Konuyu biliyorsunuz, İstanbul Valiliği, Edirnekapı Şehitliği’nde bireysel ve toplu olarak şehit yakınlarının beyanda bulunmalarını yasaklamış ve bunu Anayasa’nın 26. maddesinin ikinci fıkrasına göre yaptığını ileri sürmüş.

Valilik, şehit yakınları, şehitlerini anarken, karşı görüşlüler ile aralarında gerilim çıktığını ve bu durumun, gerek demokratik açılıma gerekse kamu düzenine zarar verdiğini ve yasaklamanın bu nedenle olduğunu açıklamış.

Binlerce PKK yanlısı, terörist cenazelerinde, bir araya gelerek kıyameti koparırken güvenlik kuvvetlerine saldırıp, araçları yakarken, bozulmayan kamu düzeni, Edirnekapı Şehitliği’nde şehidine ağlayan üç-beş kişinin toplanması ile bozuluyor ve Valilik, Anayasa’nın 26. maddesini uyguluyorum diyor.

Haberin Devamı

Konunun hukuki durumu ‘Anayasacı’ bir öğretim üyesi ile konuşuyoruz:

Bakın ne diyor:

“Anayasa’nın 26’ncı maddesi sadece Edirnekapı Şehitliği’nde mi uygulanma kabiliyetine sahiptir. Temel hak ve özgürlükler, hakkın özüne dokunulmadan ancak kanunla sınırlanabilir ve bu sınırlama ölçülülük ilkesine aykırı olamaz. Devletin görevi, şehitlerini anan vatandaşını, üç-beş provokatöre karşı korumak olup onun temel haklarının özüne dokunmak değildir ve bu yasaklama bir anayasa ihlalidir. 

 

Kuvayı Milliye’ de yasak

 

‘YENİDEN Kuvay-ı Milliye Hareketi Derneği’ 2005’te kuruluyor.
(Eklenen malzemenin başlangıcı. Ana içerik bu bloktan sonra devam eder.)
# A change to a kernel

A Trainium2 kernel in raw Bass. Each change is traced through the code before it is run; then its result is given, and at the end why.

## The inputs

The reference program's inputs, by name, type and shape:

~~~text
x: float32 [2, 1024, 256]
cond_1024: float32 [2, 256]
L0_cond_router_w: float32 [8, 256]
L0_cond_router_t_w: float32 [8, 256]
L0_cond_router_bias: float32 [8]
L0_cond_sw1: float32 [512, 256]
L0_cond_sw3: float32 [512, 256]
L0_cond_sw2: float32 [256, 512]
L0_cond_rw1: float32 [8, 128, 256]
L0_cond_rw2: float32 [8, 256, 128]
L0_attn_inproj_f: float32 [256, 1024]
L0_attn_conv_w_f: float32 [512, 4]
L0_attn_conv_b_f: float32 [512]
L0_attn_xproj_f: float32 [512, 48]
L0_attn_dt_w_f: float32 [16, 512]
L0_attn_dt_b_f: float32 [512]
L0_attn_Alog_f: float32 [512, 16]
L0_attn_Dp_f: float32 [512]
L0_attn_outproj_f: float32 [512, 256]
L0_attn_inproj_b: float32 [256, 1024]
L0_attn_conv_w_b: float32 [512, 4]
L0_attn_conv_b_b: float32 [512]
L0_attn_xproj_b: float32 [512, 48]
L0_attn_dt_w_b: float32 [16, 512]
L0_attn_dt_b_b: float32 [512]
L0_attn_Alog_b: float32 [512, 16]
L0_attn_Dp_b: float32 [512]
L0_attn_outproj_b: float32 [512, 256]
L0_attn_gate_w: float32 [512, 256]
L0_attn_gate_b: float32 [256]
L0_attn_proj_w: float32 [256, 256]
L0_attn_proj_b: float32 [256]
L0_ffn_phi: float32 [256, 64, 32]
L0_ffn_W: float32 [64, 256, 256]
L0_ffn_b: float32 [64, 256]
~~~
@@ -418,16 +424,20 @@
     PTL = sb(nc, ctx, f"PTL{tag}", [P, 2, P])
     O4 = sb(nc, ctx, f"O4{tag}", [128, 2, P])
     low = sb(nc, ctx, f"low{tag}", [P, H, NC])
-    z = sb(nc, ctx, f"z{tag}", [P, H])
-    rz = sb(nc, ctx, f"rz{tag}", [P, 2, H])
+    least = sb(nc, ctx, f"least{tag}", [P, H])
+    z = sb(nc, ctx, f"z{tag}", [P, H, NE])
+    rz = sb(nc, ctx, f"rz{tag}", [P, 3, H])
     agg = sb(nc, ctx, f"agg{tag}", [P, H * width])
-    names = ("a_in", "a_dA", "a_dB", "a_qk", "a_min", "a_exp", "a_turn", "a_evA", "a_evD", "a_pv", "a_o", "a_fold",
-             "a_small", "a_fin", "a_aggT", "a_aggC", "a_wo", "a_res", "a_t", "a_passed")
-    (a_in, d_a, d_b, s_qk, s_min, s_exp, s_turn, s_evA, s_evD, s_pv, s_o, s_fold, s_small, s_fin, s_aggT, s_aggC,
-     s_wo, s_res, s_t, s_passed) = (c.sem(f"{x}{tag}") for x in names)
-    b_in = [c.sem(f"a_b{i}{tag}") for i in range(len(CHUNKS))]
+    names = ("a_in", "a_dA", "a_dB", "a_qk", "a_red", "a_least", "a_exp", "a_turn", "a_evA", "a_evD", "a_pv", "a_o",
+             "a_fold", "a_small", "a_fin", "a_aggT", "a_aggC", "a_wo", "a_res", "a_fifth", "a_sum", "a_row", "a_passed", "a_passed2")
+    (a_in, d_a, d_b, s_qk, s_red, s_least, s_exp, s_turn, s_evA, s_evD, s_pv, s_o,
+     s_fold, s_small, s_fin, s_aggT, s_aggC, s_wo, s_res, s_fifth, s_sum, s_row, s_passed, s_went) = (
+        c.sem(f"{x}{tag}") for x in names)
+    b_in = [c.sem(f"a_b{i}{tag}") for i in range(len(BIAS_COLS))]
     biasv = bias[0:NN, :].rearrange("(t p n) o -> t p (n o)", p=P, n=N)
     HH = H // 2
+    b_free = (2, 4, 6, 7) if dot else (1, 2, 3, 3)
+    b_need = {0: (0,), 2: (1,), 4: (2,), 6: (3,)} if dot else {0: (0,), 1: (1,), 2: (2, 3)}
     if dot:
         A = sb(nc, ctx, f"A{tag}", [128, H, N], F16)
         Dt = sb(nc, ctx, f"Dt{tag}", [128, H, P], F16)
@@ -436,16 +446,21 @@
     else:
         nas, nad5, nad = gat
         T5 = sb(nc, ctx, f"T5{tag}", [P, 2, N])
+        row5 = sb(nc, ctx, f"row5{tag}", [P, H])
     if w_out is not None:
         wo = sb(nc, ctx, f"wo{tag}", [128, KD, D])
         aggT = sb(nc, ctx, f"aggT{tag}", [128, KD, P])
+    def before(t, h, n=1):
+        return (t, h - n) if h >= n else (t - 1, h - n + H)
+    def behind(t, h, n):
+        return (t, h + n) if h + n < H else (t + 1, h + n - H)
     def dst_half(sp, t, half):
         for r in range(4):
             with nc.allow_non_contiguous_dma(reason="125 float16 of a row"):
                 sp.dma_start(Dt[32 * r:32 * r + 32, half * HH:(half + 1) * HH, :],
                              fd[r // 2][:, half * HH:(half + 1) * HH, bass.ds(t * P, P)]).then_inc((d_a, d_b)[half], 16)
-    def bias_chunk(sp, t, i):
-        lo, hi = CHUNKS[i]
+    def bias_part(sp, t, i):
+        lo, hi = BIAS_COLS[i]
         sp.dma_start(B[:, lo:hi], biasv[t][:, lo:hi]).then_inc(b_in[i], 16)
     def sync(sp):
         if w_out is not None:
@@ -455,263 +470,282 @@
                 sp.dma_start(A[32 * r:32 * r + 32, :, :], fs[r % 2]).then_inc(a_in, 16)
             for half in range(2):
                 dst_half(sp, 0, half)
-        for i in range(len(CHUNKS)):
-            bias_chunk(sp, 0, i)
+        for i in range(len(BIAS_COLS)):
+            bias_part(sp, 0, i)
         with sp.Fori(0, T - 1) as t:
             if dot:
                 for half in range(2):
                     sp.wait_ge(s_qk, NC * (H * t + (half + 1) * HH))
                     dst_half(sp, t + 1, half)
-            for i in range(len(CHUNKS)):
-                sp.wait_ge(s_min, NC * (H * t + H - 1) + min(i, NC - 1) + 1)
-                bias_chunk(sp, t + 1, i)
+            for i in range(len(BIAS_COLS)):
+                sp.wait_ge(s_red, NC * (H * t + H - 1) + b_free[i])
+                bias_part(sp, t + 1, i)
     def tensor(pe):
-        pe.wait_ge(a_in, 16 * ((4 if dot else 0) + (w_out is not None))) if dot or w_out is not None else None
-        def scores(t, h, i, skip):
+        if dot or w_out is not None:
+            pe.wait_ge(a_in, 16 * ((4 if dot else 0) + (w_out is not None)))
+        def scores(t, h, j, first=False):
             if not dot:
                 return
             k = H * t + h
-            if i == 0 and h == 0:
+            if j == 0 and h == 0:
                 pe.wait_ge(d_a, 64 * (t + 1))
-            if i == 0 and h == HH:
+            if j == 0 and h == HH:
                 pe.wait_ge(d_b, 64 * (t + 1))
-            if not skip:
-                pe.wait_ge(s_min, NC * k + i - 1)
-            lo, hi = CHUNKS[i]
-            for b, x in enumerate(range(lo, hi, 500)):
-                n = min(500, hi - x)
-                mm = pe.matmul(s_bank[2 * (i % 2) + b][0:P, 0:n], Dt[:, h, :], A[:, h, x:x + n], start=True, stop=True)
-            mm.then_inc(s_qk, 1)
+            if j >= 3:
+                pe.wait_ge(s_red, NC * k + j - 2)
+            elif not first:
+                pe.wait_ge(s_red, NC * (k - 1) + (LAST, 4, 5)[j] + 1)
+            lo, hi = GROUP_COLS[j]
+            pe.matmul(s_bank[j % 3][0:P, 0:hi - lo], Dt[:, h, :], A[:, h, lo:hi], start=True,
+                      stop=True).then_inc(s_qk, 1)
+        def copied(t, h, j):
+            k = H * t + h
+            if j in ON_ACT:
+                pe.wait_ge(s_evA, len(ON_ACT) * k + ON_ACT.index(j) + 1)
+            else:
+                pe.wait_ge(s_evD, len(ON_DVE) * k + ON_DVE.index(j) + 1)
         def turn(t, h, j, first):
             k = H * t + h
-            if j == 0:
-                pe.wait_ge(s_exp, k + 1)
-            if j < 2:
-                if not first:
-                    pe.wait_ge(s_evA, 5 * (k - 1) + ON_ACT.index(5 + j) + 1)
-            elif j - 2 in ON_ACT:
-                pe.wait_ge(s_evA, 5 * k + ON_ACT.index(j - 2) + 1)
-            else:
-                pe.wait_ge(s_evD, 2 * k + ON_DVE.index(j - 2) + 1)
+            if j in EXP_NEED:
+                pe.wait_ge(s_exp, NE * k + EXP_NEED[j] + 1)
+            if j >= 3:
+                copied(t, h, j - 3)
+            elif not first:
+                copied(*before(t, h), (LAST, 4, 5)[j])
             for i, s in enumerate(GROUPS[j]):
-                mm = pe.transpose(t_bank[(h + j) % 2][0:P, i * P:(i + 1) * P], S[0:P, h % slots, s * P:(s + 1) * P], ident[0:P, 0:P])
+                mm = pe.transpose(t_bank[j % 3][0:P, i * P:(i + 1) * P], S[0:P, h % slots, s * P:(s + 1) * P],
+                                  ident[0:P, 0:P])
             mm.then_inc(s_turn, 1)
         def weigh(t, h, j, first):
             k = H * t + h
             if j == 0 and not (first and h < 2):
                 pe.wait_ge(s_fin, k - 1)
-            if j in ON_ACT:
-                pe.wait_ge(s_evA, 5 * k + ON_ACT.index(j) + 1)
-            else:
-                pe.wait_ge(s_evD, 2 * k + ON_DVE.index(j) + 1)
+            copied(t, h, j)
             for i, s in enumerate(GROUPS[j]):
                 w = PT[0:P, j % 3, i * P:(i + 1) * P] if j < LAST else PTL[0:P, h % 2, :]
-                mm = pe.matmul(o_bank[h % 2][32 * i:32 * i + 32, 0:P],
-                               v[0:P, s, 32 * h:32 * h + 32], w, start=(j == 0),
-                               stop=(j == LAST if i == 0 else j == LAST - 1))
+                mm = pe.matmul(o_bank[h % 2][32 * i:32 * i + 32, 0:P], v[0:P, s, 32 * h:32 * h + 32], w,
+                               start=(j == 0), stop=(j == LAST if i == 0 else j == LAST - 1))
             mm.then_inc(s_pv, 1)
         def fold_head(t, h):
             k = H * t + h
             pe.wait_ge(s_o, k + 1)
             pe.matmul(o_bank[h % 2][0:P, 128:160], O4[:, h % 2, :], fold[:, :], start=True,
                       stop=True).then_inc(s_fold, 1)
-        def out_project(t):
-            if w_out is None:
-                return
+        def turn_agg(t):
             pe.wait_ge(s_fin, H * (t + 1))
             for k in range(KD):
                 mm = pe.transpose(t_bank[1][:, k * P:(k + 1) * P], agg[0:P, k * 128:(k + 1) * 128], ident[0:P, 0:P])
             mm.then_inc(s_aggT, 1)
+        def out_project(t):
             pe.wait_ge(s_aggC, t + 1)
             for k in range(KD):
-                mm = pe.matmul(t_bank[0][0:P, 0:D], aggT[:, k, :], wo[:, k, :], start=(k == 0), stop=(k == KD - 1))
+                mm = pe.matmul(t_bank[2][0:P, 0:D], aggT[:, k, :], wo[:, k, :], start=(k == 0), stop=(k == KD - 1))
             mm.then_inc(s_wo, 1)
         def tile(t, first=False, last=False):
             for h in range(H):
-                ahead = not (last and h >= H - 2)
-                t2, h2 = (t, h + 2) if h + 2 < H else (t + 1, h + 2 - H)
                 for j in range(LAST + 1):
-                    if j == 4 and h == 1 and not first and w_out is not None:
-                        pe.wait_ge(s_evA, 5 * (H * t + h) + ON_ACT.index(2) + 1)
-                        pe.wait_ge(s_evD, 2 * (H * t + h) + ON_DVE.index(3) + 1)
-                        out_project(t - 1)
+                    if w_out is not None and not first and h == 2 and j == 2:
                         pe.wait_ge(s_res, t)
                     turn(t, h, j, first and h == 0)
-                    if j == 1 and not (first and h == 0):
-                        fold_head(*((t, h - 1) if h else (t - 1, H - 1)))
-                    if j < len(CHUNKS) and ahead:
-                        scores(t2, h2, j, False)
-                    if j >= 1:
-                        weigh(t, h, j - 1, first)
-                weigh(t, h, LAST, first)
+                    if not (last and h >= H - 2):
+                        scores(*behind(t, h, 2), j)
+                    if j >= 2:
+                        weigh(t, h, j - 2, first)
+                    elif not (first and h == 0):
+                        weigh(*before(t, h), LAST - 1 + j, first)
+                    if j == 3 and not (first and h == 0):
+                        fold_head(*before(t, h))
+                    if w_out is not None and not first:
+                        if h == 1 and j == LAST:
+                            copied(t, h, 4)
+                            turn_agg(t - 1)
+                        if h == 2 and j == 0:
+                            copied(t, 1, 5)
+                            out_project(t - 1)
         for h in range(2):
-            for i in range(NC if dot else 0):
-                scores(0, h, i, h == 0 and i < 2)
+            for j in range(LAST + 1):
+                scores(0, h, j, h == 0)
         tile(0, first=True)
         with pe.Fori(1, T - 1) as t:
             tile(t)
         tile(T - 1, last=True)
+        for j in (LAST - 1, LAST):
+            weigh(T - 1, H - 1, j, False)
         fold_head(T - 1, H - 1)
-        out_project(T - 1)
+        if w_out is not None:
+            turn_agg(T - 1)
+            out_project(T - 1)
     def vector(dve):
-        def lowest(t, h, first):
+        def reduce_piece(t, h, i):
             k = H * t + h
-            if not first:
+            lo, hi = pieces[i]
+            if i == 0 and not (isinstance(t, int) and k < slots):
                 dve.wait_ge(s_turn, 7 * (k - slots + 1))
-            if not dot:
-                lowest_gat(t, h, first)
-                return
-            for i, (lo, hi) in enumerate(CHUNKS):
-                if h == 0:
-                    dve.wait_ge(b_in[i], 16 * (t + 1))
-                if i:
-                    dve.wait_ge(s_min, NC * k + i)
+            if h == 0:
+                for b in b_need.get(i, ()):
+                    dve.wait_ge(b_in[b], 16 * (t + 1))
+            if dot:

İçişleri Bakanlığı tüzüğünü onaylıyor. Ancak, Fatih merkezli ve üç şubeli dernek, açılışında Fatih’te hiç Atatürk heykeliği olmadığından 5 metrelik bir anıtı dikmek istemiş; ancak resmi makamlar buna karşı çıkmış... Başkan Hakkı Sevim Atatürk heykelini dikmek için imar ruhsatı mı alacaktım” diye tepki göstermiş... Bugüne kadar 4 kez teftiş görmüş. Ulusal konularda hassasiyet gösteren bir dernek Yeniden Kuvayı Milliye Hareketi...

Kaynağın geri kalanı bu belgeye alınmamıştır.